AI violated these principles by making larger leaps in logic, skipping over critical learning and validation steps that would normally drive incremental improvement in a true TDD approach.
Building High-Performing Teams
This experiment was insightful but also raised concerns. Even with AI’s capabilities, code quality is never guaranteed - it can reinforce good practices or amplify bad ones. AI can help developers build products faster, but at what cost?
Perhaps this highlights why test-first and quality-first thinking is more crucial than ever. This approach that ensures software remains adaptable, maintainable, and valuable.
Anyone can write code - heck, even my gran could. But not everyone can write high-quality code that’s extensible, maintainable, and resilient over time. That’s why coding is more than just writing code. It’s about aligning with engineering and quality principles from Extreme Programming (XP) and software craftsmanship, enabling you to create software products that continuously evolve with the market and deliver value to your customers
Even with AI’s ability to generate functional code, would you trust it to build mission-critical systems, like the software in modern cars that receive regular updates from manufacturers, without human oversight, test validation, and application of quality principles?
This experiment reinforces that while AI is a powerful tool, it currently lacks the judgment, intentionality, and expertise found in true software craftsmanship and XP.
As we coach teams on what "good" looks like, AI may help accelerate the journey toward high-quality products. But for now, it still takes human expertise to ensure we're crafting scalable, adaptable software that truly serves customers.
Final Thought: See TDD in Action (Without AI!)
While this experiment revealed interesting insights into AI’s capabilities, there’s no substitute for hands-on experience.
Want to see TDD in action? Watch our video demonstration where we take a test-driven approach to solving the Primefactor Kata - without AI.
Key Takeaways from Exploring TDD
- TDD isn’t just about writing tests.
- It’s about designing better software.
- It’s about learning to take small, safe steps.
We ran the experiment again, this time prompting AI with transformation premises and small incremental test steps before rerunning the dojo prompt. The result? AI’s response was noticeably closer to what we would write.
However, just because AI got it right in the end doesn’t mean the code was high quality from the start. It only improved with additional guidance, highlighting that even minimal principle-based checks are essential for producing clean, maintainable code.

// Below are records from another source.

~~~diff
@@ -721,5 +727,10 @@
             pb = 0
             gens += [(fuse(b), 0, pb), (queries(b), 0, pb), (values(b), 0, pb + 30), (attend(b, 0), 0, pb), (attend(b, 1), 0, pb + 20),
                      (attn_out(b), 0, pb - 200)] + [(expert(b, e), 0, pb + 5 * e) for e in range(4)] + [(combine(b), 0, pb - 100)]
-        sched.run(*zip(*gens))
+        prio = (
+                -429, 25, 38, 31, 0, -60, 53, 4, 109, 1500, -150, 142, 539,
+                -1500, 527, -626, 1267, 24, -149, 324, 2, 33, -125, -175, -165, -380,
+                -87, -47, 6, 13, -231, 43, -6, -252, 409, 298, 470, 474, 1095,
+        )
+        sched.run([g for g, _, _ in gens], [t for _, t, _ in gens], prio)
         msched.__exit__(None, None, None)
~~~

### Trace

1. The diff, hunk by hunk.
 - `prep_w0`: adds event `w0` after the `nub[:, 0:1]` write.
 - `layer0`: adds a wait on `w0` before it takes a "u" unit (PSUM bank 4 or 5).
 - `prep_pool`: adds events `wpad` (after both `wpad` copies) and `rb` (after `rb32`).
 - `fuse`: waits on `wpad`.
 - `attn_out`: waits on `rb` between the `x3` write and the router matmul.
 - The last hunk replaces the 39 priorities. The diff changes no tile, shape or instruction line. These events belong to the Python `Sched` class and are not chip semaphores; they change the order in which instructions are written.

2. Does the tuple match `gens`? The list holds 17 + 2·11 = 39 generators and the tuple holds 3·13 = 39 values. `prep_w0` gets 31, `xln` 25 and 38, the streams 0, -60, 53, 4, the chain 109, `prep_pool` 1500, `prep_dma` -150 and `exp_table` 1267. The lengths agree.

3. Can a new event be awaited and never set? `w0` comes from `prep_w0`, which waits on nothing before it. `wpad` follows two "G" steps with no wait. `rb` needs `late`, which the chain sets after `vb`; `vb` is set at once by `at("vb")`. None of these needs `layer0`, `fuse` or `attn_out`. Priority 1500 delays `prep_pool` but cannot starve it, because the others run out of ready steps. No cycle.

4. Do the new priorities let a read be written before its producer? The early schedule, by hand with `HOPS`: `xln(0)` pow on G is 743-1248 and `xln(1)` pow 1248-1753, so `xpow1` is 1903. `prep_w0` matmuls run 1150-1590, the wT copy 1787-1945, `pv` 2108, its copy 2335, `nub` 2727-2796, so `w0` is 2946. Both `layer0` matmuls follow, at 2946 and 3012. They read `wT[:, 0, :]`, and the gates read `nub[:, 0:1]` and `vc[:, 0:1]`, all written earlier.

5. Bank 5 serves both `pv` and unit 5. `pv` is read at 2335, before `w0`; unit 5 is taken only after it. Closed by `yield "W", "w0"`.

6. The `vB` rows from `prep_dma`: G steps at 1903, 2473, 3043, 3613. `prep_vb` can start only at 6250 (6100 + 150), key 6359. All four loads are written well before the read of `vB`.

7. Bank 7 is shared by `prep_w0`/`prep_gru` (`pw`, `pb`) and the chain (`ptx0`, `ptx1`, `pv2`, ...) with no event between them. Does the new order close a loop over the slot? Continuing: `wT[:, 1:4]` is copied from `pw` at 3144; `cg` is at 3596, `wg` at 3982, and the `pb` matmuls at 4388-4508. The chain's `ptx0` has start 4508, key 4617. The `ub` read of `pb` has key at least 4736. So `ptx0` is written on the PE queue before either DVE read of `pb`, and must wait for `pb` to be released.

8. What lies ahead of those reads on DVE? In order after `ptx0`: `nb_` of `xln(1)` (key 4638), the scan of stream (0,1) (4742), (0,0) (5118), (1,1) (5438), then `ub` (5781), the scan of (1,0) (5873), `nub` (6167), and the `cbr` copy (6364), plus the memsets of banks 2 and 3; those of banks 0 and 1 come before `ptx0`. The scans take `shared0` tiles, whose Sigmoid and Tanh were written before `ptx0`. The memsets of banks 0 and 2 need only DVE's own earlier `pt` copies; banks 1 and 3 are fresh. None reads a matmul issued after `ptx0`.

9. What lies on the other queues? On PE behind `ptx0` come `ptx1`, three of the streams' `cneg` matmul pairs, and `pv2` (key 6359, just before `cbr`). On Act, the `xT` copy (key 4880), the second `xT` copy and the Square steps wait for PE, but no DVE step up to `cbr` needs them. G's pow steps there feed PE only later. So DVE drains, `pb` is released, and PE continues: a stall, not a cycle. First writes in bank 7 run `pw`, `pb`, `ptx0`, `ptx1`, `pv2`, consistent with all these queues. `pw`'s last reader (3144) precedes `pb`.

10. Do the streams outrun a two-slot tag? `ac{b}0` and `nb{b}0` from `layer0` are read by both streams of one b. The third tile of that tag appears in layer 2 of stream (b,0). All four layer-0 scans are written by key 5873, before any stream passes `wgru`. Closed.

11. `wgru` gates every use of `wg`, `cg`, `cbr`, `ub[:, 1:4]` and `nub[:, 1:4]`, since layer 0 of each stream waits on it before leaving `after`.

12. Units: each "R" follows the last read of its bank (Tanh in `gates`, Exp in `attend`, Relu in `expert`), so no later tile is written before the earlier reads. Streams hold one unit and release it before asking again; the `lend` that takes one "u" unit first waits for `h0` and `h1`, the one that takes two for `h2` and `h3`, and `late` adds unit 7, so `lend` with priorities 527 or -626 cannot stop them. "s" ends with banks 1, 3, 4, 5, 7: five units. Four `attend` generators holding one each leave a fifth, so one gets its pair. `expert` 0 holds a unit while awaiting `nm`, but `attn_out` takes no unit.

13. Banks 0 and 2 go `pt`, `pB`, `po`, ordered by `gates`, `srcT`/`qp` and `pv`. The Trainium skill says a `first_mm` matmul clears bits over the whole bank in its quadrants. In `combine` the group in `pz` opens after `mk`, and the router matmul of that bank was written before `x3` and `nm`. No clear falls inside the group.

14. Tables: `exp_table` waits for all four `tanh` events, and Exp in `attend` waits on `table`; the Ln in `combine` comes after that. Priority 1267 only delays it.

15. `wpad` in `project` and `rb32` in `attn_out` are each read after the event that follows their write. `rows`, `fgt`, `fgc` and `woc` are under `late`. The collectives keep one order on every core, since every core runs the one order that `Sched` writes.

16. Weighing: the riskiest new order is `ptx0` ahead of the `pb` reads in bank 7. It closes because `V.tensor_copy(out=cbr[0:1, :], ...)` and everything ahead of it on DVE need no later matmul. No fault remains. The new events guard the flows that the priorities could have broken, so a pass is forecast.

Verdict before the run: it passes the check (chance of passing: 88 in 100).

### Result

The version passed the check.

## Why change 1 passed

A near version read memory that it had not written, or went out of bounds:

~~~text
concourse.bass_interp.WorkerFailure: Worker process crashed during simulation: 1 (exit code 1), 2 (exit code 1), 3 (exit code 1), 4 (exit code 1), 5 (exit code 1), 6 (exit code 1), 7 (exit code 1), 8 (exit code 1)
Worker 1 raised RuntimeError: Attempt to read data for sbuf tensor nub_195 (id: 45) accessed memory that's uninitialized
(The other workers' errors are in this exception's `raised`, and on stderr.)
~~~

If you're looking to strengthen your technical practices and build high-quality software, our Technical Excellence Program helps teams embed sustainable development practices. The Applying Professional Scrum for Software Development (APS-SD) also provides hands-on experience in applying Agile, DevOps, and technical excellence practices within Scrum teams.
At the end of the day, AI is a powerful tool, but it’s how we apply our expertise that truly makes the difference. 🚀
Your Thoughts?
- Have you used AI to assist with your coding? If so, how?
- Would you trust AI to generate code based solely on written instructions?
- Have you ever hesitated to refactor code in the absence of tests? Would you trust AI to change code without altering its behaviour?